When Failure is a Good Thing: Lessons from SHSMD 2015

I spent the first half of my week at the Society for Healthcare Strategy and Market Development (SHSMD) conference in Washington, D.C.  While I am so accustomed to hearing case studies about “getting it right” at these conferences, I was intrigued by a subtle theme of why it sometimes is even better to fail – as long as you learn from it.  Taking risks is a challenge, especially in a traditional industry like healthcare, where failing (at least, on the clinical side) can mean life or death.  It’s also highly-regulated, which makes communicators especially wary of exploring unchartered waters.

As with most industry conferences, we had several speakers from outside of healthcare, who helped to broaden our thinking.  It was Eric Ries, author of the book The Lean Startup: How Today’s Entrepreneurs Use Continuous Innovation to Create Radically Successful Businesses, who resonated with me along this theme of learning from low-risk failures.

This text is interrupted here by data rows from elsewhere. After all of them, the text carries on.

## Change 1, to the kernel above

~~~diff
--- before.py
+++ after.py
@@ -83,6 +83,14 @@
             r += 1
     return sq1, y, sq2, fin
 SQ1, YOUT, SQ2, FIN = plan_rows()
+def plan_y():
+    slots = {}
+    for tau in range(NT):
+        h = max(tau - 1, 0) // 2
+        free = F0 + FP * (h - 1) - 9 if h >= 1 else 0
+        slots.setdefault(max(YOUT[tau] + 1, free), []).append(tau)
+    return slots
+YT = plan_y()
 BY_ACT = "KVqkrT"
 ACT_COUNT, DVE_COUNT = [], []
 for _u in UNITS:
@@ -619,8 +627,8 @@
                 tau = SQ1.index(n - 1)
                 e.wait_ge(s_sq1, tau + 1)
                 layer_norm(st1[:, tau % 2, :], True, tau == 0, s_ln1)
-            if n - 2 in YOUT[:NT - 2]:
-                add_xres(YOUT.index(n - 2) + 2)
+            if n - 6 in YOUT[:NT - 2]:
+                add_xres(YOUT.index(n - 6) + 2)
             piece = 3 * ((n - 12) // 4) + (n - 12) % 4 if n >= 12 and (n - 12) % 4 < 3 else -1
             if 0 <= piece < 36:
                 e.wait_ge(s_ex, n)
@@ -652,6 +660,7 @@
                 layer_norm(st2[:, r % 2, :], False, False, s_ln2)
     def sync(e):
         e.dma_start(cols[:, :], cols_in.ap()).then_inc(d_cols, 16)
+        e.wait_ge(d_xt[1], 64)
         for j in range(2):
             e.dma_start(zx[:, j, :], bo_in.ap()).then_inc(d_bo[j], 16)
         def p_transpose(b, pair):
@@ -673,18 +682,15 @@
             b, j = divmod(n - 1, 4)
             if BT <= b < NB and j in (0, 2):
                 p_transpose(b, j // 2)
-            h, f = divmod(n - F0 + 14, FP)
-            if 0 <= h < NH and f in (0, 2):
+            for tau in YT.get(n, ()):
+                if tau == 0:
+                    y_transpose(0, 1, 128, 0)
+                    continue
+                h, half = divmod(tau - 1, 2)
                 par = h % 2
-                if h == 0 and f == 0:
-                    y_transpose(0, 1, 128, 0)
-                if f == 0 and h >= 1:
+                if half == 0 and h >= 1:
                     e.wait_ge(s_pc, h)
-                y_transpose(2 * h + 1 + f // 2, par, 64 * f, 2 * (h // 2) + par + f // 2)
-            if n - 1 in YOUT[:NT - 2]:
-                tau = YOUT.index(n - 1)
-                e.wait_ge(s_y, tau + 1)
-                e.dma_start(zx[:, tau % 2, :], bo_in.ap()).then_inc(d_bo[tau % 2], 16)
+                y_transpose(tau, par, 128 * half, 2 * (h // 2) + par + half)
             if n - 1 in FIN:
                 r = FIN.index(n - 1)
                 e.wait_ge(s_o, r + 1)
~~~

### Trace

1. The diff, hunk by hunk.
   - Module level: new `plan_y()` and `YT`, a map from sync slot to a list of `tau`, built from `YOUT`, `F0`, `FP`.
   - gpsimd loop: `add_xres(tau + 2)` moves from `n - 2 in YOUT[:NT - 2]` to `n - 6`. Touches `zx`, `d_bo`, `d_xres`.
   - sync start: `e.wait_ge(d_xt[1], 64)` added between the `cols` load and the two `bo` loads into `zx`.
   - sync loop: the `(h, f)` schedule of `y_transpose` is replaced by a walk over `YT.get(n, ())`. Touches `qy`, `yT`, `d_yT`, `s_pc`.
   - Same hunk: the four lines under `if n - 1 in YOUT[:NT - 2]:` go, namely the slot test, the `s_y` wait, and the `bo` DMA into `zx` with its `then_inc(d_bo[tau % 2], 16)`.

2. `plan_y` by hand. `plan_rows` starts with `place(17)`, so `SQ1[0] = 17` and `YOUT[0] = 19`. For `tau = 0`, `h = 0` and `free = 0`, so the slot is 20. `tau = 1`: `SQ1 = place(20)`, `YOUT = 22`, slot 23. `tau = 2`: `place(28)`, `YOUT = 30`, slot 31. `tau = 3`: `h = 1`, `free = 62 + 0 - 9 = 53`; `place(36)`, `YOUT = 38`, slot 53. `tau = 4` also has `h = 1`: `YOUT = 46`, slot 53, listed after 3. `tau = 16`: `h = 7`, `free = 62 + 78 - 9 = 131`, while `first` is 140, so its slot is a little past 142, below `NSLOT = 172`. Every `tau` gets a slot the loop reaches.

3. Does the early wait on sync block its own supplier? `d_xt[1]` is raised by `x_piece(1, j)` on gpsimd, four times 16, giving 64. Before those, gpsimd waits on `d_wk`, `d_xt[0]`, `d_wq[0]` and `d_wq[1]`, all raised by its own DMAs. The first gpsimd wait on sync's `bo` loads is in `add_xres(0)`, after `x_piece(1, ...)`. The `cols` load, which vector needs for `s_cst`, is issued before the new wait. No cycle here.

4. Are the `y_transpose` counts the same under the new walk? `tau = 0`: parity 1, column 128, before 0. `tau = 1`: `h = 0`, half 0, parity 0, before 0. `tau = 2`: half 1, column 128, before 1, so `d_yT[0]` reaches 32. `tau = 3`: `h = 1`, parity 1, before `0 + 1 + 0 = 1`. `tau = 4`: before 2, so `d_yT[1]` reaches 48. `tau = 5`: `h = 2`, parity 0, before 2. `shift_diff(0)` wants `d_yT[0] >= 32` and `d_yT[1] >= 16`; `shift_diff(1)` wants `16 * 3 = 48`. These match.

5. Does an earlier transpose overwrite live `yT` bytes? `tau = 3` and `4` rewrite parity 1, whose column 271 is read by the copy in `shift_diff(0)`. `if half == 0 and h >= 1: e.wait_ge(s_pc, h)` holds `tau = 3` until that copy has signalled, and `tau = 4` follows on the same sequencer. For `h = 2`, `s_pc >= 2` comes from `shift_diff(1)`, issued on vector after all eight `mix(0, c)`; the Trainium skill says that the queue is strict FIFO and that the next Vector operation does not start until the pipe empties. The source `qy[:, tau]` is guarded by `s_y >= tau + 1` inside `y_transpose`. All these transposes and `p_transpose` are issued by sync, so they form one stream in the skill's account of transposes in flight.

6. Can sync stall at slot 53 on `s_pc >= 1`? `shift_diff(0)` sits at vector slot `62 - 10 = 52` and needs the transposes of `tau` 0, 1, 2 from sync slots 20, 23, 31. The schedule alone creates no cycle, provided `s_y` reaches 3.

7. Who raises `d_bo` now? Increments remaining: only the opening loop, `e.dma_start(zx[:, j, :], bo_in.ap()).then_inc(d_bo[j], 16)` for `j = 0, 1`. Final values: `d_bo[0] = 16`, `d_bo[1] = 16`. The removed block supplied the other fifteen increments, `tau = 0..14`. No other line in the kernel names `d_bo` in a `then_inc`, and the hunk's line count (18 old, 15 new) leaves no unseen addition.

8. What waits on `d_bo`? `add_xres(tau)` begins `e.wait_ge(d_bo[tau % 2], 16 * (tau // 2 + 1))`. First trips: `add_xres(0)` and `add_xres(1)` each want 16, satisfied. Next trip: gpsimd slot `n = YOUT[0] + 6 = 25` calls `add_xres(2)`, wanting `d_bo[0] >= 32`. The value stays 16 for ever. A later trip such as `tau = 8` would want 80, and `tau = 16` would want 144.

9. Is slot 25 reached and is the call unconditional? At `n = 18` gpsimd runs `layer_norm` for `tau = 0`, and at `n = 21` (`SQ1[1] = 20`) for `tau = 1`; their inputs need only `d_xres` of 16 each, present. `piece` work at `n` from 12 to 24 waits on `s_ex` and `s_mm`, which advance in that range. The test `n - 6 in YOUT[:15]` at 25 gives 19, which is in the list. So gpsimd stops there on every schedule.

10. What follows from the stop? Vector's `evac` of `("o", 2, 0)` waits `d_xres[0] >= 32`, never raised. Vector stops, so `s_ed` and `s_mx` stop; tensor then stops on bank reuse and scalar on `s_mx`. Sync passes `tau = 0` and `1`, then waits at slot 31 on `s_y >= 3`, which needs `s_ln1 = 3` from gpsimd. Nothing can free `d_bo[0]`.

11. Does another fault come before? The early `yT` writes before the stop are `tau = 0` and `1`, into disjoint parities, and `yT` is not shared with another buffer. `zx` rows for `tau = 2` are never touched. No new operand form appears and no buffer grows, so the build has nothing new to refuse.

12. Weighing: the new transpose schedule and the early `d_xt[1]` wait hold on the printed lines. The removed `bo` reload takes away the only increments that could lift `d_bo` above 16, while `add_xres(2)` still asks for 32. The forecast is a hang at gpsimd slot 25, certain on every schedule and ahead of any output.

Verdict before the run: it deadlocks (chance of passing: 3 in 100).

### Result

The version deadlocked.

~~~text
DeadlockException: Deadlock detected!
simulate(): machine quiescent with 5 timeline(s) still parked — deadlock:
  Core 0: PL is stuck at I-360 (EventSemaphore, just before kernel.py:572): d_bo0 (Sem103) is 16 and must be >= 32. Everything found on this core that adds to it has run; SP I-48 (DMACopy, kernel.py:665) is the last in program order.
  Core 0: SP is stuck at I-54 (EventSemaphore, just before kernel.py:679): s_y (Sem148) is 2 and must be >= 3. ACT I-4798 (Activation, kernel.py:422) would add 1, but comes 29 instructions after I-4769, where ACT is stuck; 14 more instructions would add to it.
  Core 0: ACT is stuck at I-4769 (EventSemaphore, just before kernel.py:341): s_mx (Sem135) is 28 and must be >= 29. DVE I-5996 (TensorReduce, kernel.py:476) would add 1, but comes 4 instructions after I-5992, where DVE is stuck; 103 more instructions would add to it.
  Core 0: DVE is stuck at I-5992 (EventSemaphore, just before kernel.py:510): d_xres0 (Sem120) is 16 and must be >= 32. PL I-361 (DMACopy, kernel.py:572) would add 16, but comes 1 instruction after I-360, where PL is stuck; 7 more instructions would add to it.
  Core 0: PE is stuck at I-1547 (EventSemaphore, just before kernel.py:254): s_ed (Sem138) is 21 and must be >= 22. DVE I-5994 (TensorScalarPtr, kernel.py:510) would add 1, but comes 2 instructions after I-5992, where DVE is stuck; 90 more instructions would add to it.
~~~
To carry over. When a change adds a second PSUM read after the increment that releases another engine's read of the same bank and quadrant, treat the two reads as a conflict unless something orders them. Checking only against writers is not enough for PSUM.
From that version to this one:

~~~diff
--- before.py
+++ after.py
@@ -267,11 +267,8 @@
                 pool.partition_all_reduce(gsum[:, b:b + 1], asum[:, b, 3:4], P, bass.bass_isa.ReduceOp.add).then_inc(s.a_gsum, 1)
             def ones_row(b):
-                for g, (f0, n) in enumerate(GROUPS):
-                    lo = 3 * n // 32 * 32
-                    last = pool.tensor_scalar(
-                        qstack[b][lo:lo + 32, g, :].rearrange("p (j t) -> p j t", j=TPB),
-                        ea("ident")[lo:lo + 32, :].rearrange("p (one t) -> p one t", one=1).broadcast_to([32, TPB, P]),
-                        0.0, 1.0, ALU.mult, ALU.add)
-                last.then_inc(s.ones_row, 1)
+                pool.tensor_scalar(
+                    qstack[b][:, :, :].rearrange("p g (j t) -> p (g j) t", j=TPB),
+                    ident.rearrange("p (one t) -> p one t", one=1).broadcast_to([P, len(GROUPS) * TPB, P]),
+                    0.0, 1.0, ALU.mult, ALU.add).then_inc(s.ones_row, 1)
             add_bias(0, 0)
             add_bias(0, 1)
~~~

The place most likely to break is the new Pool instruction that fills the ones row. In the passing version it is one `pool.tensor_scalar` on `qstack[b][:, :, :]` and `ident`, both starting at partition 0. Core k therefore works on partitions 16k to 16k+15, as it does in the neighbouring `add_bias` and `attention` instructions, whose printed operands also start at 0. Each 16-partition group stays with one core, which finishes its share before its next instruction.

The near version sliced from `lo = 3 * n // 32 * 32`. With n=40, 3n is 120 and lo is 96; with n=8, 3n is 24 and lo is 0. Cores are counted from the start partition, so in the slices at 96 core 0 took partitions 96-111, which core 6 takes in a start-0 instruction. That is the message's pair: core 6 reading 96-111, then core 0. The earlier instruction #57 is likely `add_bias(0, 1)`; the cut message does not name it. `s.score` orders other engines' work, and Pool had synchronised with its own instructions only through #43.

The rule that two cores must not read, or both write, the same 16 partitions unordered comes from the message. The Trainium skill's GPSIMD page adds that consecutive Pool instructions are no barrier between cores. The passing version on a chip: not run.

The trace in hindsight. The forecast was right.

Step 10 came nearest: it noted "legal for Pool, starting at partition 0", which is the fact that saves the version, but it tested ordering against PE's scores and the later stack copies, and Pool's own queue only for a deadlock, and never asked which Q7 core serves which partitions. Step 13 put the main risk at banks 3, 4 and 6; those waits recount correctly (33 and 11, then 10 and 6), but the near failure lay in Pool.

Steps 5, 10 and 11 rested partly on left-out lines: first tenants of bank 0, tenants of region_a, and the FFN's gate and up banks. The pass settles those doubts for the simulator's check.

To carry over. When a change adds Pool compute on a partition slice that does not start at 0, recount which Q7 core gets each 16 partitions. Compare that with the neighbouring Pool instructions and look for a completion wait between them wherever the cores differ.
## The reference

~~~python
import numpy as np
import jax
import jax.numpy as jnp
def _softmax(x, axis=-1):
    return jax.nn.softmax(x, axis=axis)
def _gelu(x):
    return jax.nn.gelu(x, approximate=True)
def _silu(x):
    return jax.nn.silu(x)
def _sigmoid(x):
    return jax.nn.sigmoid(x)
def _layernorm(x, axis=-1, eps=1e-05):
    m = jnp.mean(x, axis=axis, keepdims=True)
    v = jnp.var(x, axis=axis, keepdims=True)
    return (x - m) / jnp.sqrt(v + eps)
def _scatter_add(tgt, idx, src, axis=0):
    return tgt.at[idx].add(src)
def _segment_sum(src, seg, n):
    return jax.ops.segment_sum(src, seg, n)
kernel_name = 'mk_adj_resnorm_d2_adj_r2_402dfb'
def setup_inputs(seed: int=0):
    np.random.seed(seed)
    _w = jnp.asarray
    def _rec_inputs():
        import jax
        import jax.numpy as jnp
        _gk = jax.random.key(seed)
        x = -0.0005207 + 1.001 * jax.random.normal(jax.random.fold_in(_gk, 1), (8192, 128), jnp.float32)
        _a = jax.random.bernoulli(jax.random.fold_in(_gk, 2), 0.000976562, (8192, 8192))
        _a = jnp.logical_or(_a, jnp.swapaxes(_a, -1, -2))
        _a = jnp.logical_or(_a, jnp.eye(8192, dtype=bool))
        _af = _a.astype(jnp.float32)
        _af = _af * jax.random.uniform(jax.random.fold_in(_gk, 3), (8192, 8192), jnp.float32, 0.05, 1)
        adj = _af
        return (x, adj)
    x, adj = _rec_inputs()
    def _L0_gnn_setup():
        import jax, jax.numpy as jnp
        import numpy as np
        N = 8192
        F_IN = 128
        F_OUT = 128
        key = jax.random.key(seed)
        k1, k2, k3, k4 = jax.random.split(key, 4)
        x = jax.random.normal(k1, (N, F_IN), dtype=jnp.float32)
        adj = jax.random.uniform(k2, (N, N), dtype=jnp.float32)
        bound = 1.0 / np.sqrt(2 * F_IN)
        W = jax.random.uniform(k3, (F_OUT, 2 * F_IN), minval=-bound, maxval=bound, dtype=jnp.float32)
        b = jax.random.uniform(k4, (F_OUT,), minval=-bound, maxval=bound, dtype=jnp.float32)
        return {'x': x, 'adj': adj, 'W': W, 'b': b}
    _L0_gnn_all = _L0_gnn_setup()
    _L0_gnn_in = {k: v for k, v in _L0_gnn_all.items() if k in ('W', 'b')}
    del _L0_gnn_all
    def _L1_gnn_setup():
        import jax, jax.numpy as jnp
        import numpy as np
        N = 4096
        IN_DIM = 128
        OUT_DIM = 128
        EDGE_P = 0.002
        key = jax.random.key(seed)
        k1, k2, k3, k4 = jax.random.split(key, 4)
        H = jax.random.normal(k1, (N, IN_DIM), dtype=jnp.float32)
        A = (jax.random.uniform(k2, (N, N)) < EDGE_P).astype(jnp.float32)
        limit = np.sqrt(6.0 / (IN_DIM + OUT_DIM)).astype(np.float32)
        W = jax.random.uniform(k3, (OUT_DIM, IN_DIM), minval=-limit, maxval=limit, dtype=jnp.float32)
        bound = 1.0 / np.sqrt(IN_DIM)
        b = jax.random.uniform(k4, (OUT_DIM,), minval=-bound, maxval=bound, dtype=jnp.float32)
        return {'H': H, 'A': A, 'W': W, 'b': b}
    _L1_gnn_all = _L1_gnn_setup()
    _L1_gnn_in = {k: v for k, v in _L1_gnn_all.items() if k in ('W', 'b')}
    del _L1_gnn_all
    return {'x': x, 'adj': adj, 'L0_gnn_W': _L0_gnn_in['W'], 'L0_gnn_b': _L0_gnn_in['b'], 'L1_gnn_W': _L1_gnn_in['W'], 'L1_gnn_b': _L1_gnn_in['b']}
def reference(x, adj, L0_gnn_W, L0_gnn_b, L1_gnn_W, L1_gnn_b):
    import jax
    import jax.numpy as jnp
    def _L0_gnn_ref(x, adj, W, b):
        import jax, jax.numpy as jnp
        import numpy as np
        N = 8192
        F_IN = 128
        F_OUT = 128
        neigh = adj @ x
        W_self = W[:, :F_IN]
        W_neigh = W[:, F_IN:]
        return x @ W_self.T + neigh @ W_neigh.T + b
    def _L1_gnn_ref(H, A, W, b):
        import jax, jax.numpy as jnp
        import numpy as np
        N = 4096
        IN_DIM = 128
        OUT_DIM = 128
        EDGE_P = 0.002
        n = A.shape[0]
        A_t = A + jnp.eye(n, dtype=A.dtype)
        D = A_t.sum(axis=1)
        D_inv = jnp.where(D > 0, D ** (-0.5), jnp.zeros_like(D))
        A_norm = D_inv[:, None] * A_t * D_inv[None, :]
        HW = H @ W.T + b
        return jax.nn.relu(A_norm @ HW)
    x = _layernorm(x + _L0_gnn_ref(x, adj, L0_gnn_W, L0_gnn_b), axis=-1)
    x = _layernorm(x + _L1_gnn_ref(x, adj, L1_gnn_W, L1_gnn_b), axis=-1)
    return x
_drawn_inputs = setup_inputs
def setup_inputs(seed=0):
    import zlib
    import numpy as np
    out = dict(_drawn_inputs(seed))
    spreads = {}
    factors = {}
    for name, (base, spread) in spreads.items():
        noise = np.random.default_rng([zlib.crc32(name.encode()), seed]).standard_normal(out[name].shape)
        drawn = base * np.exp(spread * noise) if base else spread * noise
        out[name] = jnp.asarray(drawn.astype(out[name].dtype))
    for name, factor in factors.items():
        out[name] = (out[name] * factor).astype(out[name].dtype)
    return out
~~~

Ries’ book, published in 2011, was originally focused on start-up companies and how they can shorten their product development cycles through “adopting a combination of business-hypothesis-driven experimentation, iterative product releases, and validated learning.”  According to Ries, failure can be productive and a 10% success rate is pretty good.  He’s trained GE executives on the approach, helping to create an approach called “FastWorks,” helping to deliver better outcomes to customers, faster.

How could that ever relate to what we do in healthcare communications?

In a world that is being driven by digital communications (hello, look at you reading this blog post), we have an opportunity to test approaches and messages and “pivot,” as Ries suggests, rapidly and without significant consequence.  In doing so, we are able to fine tune our campaigns and execute “precision marketing” (efficiency in reaching target markets with a relevant message), as the speakers in Penn Medicine’s “The Marketing Laboratory: Achieving Marketing Success through Experimentation, Iteration, and Insight” session noted.  In their session, Sarah Sanders, Associate Chief Marketing Officer at Penn Medicine, and Tanya Andreadis, Director, Digital Strategy at Penn Medicine, presented an overview of their hypothesis-driven marketing experiment.  With more than 100 digital campaigns over the course of four years, they were able to use their learnings from testing a variety of hypotheses to optimize campaigns over time.  The results included a 25% increase in total volume and a 33% increase in appointment requests – and more than 20,000 digital leads.

As communicators, we love research, but it can be cost and time-prohibitive.  With digital campaigns, such as Facebook advertising, or native advertising, we have the opportunity to quickly evaluate whether or not our message is resonating, and change our course.

This isn’t to say that we shouldn’t invest in large campaigns across mediums such as print, where it is more difficult to test and make changes mid-campaign.  Rather, we should consider testing our message using digital platforms before we make that investment.

At the end of his session, Ries challenged our SHSMD cohort to find a buddy, identify a hypothesis that we planned to test, and report back this upcoming Monday.  What hypothesis are you planning to test?  Have you seen surprising results?  We’d love to know!